El dibujo de Chenzo es muy bueno, muy versátil, muy expresivo, muy bien acoplado al guión, muy puesto al servicio de la narración. Para mi gusto, le sobran un par de técnicas de entintado. Yo le hubiese jugado todo al claroscuro, o todo a los grises aplicados con aguadas, incluso a riesgo de parecer un clon de Marcos Vergara. Las dos cosas al mismo tiempo (y además esos crosshatchings y rayones con el plumín que aparecen cada tanto y embarran un poco la cancha) por ahí no me copa tanto. Pero a grandes rasgos el apartado gráfico es muy competente, con momentos realmente muy logrados. La portada, sin ir más lejos, es espectacular.

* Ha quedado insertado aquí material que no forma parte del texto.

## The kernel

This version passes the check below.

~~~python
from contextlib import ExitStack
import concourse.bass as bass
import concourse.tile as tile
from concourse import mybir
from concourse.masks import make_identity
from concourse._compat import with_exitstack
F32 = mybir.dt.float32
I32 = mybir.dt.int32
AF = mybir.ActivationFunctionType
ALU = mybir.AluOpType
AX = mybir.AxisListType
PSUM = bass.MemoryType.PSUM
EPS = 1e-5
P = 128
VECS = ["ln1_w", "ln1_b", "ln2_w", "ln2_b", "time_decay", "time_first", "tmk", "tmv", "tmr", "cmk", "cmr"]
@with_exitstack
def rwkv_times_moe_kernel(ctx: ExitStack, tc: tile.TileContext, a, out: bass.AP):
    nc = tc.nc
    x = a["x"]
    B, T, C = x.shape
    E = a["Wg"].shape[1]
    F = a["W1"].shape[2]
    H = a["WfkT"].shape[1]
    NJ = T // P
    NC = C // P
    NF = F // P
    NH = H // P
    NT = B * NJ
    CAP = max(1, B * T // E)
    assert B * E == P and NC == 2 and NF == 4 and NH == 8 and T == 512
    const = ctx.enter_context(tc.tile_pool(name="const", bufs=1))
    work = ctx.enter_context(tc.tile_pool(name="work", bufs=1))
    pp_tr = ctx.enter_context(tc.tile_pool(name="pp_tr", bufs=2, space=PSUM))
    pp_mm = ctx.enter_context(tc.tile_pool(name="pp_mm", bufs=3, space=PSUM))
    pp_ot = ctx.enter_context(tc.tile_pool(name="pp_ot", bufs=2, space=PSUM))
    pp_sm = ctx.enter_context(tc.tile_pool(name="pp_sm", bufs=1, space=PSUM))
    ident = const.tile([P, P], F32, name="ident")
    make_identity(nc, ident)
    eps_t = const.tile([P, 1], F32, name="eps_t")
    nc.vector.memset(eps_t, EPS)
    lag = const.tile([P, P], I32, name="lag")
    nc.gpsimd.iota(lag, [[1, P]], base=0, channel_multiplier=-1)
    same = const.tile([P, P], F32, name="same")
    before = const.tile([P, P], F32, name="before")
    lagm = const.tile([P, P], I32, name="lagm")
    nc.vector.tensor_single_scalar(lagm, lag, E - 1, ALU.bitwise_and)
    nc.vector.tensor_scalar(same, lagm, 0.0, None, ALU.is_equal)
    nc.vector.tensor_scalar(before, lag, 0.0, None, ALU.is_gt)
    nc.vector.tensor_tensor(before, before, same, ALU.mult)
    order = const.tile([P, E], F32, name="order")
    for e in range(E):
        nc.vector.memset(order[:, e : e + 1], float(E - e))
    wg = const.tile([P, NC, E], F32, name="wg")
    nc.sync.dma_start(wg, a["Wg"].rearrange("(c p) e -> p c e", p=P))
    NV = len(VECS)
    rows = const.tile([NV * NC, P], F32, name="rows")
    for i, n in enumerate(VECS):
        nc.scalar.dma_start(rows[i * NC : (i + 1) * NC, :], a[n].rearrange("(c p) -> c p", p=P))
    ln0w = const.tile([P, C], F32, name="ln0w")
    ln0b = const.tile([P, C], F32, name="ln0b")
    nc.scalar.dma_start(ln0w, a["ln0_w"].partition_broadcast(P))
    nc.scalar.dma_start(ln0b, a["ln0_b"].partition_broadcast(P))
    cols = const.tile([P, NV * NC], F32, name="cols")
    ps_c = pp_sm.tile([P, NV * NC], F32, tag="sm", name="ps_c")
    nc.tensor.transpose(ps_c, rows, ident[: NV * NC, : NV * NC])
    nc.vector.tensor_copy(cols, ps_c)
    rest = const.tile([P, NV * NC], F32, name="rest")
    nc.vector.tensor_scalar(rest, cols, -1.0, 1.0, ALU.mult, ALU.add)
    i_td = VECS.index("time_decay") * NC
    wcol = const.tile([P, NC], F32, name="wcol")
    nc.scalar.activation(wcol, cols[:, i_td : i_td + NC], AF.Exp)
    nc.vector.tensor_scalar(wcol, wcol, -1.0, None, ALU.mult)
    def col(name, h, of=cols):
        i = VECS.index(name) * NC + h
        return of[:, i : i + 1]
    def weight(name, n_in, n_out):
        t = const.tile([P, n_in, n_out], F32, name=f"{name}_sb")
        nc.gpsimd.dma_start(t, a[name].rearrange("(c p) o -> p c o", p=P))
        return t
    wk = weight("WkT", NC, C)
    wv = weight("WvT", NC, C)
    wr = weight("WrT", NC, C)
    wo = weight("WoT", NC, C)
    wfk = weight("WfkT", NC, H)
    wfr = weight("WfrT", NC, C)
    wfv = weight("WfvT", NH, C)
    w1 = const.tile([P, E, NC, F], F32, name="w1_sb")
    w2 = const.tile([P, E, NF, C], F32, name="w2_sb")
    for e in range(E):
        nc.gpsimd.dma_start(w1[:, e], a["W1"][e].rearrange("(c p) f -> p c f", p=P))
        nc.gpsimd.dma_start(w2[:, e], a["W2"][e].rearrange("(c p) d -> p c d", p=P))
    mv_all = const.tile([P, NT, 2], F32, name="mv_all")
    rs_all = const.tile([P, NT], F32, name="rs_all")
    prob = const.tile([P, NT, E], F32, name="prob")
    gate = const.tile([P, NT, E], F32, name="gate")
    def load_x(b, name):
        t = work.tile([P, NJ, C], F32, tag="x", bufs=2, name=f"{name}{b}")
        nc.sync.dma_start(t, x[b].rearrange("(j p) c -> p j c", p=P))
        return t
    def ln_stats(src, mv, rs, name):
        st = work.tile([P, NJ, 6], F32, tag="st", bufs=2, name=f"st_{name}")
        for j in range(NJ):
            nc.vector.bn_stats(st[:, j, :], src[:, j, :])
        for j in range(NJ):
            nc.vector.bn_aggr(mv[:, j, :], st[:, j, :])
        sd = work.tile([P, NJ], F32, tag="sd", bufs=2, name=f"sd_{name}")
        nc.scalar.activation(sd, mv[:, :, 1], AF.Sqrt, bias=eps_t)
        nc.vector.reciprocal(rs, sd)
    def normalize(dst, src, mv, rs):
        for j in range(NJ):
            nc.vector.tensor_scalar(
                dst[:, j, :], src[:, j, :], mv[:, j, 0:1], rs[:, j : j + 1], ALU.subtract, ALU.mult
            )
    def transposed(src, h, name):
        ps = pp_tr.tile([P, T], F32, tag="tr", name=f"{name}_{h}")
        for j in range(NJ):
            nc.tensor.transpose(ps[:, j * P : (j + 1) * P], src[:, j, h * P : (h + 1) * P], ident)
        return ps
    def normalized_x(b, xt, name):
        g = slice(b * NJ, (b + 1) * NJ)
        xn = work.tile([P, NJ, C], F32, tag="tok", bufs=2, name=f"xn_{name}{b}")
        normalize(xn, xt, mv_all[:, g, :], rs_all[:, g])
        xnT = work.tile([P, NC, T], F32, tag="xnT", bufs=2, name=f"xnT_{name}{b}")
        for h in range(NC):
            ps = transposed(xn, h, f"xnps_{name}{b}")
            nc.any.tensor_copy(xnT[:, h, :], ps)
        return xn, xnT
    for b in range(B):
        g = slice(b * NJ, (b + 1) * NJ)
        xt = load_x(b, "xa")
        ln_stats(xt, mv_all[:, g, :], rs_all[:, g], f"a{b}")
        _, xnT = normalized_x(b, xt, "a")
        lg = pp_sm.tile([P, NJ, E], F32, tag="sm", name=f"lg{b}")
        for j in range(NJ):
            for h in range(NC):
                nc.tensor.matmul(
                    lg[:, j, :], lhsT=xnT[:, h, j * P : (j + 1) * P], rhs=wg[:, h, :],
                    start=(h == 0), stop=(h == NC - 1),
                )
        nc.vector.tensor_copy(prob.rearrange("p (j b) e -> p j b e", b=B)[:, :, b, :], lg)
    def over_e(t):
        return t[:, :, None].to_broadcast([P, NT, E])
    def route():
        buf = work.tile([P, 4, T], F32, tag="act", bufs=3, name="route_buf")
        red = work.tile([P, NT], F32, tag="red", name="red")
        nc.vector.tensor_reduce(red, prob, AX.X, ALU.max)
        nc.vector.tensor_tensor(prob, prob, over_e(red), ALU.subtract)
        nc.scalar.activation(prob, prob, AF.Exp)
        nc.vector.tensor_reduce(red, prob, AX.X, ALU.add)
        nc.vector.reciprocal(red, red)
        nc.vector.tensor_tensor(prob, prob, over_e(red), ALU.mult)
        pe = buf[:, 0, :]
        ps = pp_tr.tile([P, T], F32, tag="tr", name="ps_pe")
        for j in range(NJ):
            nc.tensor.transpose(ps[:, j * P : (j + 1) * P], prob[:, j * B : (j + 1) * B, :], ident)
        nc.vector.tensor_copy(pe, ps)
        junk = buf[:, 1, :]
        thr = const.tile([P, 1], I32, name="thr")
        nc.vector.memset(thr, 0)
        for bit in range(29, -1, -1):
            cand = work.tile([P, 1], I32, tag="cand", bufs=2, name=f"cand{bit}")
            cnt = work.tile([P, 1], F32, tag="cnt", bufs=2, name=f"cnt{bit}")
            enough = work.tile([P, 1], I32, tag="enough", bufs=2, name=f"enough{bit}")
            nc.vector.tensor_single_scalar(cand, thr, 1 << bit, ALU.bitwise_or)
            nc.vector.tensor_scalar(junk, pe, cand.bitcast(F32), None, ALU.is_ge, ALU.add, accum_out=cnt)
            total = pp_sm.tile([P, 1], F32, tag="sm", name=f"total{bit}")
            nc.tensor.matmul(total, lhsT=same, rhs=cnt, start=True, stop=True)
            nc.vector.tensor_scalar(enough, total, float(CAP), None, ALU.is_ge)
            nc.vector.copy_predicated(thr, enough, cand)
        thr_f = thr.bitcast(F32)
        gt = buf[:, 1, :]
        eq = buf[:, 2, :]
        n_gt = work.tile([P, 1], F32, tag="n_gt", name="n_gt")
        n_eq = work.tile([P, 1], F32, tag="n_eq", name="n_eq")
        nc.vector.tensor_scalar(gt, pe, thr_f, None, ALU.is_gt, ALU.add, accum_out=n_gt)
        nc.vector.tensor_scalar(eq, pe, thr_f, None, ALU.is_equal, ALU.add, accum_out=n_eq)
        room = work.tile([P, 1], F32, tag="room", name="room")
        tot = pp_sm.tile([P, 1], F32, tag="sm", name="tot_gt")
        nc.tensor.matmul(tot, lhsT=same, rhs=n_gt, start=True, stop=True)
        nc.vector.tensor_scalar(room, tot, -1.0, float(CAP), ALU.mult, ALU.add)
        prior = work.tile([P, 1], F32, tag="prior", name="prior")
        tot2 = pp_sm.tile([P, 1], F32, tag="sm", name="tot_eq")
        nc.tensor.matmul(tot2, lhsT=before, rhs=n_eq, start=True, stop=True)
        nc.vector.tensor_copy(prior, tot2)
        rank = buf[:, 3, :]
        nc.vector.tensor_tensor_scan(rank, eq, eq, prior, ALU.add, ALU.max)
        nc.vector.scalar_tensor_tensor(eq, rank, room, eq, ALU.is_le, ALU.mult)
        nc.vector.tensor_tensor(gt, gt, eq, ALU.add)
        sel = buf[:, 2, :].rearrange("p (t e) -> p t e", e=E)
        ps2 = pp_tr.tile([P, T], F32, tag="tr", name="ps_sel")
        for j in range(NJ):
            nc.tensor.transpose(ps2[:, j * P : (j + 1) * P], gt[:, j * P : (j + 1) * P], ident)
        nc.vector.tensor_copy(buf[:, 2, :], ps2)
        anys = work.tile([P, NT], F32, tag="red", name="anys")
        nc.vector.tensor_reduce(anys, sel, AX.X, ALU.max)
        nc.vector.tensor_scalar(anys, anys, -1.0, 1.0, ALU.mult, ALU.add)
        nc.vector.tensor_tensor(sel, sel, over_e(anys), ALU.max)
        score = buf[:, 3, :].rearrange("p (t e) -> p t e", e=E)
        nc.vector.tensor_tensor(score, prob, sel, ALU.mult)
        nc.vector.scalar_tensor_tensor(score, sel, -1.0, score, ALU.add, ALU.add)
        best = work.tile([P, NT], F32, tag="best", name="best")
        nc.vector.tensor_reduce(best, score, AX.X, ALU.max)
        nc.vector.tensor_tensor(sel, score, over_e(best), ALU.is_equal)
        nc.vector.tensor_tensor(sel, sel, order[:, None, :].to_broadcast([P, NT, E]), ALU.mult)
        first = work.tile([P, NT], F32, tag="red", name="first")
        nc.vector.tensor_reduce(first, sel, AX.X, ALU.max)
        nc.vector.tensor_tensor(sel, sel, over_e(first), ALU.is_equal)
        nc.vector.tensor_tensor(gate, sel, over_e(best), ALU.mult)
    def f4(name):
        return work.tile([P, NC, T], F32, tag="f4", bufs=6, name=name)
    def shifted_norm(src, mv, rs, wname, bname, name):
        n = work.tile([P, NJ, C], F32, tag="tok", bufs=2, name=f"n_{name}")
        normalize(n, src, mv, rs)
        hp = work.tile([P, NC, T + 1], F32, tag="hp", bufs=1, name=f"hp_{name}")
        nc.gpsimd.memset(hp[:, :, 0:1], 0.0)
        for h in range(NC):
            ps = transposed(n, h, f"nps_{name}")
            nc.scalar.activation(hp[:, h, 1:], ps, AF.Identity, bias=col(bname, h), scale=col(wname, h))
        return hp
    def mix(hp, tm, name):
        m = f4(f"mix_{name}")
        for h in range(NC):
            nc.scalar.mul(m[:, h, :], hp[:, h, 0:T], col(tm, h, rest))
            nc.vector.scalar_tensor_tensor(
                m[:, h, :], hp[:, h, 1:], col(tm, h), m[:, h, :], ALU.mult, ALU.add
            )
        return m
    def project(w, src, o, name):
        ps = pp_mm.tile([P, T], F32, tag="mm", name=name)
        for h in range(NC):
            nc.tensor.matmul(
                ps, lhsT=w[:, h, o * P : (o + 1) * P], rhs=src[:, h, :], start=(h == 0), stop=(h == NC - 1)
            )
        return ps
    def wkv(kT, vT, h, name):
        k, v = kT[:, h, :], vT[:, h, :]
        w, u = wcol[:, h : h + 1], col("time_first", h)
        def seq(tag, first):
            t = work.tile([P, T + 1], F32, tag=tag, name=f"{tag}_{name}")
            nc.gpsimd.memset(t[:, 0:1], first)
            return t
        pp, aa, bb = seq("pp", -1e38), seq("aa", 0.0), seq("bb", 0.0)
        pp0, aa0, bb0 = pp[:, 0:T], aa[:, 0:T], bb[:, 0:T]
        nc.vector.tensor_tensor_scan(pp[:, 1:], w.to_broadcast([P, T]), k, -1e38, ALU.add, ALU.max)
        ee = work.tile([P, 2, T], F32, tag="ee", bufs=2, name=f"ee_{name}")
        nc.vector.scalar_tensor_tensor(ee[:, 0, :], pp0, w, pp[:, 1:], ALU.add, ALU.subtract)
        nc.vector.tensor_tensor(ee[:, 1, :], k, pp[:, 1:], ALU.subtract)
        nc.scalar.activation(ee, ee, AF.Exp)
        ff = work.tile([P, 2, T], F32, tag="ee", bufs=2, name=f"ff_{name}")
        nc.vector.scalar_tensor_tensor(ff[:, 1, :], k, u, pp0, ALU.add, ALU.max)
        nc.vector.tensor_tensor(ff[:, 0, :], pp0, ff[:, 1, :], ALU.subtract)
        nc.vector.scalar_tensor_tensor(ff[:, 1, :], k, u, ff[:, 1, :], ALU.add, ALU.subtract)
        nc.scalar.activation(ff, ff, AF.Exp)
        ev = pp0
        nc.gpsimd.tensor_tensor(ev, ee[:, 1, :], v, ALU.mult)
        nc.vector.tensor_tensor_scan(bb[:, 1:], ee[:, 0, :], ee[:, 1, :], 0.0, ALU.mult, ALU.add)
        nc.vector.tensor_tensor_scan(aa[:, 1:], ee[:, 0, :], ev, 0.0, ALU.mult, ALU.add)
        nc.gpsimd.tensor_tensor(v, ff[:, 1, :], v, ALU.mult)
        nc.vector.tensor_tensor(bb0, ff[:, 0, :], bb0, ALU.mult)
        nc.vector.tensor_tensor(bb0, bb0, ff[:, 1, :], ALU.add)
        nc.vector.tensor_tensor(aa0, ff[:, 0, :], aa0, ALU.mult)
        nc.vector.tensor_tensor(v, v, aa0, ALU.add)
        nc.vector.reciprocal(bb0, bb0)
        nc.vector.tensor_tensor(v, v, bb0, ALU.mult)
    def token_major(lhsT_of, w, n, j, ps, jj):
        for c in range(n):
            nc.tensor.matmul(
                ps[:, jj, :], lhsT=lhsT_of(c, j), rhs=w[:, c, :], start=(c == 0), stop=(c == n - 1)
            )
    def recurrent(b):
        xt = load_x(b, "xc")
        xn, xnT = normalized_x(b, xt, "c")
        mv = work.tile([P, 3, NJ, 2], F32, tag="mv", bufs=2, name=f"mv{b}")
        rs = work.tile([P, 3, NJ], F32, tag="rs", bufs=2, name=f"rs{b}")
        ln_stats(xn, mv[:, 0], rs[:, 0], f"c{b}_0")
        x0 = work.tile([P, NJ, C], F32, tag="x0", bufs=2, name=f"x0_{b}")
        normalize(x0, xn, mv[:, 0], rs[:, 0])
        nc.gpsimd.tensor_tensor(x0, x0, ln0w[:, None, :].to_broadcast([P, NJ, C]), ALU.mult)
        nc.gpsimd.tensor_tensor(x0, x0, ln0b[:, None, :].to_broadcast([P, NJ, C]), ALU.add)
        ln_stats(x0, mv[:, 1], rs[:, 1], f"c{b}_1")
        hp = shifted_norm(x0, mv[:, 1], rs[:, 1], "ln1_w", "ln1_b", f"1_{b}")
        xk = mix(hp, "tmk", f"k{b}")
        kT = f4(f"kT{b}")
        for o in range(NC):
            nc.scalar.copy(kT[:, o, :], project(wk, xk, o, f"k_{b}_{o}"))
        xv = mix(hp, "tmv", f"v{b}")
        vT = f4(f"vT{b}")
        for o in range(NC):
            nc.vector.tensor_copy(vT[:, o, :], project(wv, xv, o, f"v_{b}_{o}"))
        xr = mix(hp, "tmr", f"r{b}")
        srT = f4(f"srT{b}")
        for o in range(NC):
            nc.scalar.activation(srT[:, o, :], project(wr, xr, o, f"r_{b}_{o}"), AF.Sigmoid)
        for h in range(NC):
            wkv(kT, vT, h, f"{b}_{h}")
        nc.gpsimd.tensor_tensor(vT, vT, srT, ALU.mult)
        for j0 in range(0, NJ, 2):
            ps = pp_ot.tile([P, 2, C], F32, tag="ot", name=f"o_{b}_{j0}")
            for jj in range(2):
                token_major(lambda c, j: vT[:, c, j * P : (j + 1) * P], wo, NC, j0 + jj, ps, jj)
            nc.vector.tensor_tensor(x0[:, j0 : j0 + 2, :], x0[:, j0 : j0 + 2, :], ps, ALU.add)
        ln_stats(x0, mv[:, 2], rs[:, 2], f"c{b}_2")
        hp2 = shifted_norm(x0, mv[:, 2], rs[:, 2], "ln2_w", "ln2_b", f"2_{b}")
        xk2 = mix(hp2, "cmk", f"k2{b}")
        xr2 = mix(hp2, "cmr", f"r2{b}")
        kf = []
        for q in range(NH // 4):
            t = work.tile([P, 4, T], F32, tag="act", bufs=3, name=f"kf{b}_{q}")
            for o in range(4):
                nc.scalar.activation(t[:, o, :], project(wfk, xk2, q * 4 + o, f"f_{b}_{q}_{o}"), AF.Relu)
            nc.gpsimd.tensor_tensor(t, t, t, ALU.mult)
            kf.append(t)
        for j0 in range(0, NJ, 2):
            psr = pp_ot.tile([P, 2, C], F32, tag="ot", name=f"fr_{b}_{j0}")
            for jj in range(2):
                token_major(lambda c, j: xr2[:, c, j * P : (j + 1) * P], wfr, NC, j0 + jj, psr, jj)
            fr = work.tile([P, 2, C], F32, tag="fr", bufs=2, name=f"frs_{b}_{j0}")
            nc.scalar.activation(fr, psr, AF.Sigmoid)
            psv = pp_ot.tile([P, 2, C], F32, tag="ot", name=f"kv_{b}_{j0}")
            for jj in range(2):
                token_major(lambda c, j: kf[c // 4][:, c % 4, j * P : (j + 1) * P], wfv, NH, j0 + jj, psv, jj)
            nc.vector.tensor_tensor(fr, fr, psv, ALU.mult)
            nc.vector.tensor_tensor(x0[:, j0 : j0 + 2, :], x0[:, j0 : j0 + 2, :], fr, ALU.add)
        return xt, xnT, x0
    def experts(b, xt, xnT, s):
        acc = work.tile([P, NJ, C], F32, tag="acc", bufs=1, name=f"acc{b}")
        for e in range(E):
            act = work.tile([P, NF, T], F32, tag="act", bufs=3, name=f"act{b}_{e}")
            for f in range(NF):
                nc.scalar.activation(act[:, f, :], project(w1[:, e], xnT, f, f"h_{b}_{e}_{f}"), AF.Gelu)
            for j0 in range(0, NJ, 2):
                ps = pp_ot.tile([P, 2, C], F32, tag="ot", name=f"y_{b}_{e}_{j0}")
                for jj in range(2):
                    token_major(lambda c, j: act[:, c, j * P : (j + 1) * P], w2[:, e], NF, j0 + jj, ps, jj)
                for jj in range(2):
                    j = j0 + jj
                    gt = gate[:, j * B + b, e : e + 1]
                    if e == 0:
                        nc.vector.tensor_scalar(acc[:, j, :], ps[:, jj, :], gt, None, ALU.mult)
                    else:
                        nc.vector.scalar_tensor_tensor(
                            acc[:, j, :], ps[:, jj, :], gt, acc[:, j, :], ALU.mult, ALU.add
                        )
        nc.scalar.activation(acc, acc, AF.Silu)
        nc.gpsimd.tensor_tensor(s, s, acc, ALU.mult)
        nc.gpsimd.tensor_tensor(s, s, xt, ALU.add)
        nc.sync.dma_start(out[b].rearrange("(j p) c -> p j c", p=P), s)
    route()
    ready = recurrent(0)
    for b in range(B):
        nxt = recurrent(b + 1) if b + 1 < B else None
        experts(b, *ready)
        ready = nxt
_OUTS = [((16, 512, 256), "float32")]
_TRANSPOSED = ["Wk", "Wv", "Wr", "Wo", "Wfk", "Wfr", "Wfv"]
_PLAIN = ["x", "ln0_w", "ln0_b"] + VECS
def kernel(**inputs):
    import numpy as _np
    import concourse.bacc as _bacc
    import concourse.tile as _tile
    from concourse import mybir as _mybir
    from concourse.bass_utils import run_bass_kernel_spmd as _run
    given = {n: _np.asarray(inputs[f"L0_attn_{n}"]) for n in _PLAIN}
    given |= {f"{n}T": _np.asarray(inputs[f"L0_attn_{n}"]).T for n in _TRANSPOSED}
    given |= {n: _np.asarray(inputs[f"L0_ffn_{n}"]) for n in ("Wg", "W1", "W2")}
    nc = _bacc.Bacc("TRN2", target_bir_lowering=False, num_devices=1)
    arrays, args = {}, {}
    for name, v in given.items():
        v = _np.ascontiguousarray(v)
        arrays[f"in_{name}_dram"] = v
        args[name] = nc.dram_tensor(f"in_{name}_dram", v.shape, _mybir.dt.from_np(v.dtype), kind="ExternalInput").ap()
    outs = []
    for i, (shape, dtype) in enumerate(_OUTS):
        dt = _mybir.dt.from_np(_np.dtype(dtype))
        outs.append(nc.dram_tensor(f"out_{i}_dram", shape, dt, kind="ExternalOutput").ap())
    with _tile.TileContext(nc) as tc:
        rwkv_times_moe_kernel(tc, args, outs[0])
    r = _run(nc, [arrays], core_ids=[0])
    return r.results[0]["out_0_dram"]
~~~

Tengo entendido que el librito fue editado por los propios autores con una tirada muy baja. Atenti, entonces los responsables de las otras editoriales, que ni bien se agote esa primera tirada estaría muy piola rescatar a Hank Folder y volverla a editar en alguno de los sellos que ya están apostando por los autores jóvenes que están renovando la historieta argentina a fuerza de imaginación, huevos y calidad.

Hasta acá llegamos hoy, y como siempre, nos reencontramos pronto con nuevas reseñas, acá en el blog.